笑いはあまりないので、そういう感じはあまり受けないが、作品全体の構造はシティボーイズのコントとそっくりだ。シティボーイズでは一見して少しおかしな人(大竹まこと)に普通の人(きたろう)が巻き込まれてしまいひどい目に会う。そこに一見ではそれほど変でもない人(斉木しげる)が現れるが、実はそれがとてつもなく異常な人で彼の介入により状況はとめどなくエスカレーションしていく。
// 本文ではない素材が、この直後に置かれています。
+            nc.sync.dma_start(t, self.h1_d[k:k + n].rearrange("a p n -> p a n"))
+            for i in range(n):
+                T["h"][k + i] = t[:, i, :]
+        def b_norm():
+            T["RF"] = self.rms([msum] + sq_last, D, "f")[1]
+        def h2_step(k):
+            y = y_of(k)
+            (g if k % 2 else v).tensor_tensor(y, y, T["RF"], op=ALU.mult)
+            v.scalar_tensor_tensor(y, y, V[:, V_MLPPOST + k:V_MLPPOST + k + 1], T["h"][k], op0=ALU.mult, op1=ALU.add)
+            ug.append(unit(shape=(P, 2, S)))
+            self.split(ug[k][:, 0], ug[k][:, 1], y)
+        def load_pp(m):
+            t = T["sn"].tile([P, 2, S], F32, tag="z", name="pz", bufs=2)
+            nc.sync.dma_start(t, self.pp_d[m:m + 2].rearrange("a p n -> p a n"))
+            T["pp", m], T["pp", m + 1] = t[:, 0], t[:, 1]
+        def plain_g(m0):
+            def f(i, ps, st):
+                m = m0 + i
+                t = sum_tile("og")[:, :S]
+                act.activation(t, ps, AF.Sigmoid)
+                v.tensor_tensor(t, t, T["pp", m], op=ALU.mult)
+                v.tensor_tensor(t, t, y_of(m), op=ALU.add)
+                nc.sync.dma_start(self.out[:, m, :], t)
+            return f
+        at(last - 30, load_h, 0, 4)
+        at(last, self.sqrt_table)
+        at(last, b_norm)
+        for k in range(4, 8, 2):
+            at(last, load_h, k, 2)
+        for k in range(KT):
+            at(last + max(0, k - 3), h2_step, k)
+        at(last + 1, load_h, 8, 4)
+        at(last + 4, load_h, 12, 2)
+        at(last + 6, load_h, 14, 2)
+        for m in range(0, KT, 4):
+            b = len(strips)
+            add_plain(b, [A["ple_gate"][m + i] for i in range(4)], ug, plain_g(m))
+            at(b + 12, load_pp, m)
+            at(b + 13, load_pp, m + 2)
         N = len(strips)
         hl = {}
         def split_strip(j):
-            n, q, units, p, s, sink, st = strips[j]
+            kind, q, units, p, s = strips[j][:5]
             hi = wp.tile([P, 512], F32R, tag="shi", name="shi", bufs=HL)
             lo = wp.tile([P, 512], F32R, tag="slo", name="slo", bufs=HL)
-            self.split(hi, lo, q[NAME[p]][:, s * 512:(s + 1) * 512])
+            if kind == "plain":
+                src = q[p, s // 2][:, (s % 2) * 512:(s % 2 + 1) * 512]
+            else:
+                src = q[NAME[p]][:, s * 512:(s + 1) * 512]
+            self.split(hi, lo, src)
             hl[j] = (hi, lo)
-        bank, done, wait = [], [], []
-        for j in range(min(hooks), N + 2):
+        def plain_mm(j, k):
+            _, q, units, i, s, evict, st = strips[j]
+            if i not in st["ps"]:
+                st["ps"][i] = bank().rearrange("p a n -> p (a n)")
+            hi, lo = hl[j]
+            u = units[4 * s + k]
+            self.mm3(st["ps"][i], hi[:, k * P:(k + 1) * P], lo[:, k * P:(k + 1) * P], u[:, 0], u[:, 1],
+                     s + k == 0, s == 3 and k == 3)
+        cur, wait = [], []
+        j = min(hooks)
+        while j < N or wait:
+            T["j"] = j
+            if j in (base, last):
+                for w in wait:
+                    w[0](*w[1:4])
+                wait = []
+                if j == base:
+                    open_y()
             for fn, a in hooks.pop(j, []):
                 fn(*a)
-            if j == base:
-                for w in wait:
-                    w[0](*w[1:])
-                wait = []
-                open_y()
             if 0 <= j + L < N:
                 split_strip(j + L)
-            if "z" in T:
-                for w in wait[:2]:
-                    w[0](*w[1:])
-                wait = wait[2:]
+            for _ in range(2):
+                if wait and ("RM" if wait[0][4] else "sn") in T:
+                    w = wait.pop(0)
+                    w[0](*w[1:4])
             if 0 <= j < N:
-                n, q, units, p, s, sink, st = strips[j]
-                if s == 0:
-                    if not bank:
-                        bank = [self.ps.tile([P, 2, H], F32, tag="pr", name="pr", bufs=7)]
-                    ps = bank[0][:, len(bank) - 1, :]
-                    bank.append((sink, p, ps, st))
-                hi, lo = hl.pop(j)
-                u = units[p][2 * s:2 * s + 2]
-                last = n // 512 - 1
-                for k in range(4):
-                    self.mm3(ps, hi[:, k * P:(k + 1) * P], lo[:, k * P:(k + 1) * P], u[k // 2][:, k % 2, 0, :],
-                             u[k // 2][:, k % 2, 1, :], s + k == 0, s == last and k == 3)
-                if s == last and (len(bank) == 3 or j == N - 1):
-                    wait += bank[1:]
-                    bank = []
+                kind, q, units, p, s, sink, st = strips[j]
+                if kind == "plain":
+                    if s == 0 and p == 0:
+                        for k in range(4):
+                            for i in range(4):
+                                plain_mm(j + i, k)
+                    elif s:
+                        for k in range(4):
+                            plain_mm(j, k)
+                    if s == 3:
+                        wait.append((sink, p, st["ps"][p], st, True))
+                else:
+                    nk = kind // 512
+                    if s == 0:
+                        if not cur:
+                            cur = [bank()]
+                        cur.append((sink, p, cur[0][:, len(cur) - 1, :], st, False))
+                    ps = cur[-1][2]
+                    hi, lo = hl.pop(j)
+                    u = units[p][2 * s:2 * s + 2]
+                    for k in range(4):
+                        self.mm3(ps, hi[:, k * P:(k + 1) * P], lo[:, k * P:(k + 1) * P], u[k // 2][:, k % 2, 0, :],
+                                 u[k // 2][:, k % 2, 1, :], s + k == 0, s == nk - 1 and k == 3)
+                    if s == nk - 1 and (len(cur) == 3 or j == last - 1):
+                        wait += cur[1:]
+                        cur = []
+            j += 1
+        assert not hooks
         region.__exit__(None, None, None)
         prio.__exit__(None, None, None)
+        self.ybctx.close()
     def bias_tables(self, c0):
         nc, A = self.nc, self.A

ダダルズでは大竹まこと的な役割の「少しおかしな人」というのが、横田僚平(オフィスマウンテン)と大谷ひかる(三条会)の2人になっていて、この2人は付き合っているようなのだが、彼女(大谷)に借りた6万円を勝手に赤の他人である男(釜口恵太)にあげてしまい、それにもかかわらずカップルの男の方は「お金を返してほしい」という手書きポスターのコピーを壁に何ヵ所も貼り付けたり、それをネットにアップすることで炎上させたりしている。それが現在でふたりは別れようという話になっているのだが、この関係がどろどろでそれだけで相当に面倒くさい。
そして、この面倒な2人の関係に金を返しに来た男(釜口)は巻き込まれてしまう。一刻もはやくその場から去り、逃げたくても逃げられない苦境に陥るというのが前半部分だ。こういう風に書くといかにもナンセンスコメディにありそうなシチュエーションにも思えてくるだろう。そして、普通はこういう関係性は道具として図式的に提示されることが多いが、ここでダダルズがそういうものと異なるのは横田と大谷の演技がこの2人の感情の揺らぎをまるで微分するかのようにこと細かく表現していて、特に横田の演技が演じている人の変さをステレオタイプな「変な人」としてではなく、コミュニケーション障害か別の理由かで意思の伝達が円滑にならない人のあり得るかもしれない一つの姿として提示してみせていることだ。
これだけでも冒頭に書いたような「いたたまれない場面の描写」というのは十分すぎるほどなされている。ところがこの作品の凄さはここにさらに永山由里恵演じる本当におかしい人が登場することで、一触即発の空気感を醸し出してみせることだ。
*1:けっこう見るには体力消耗する。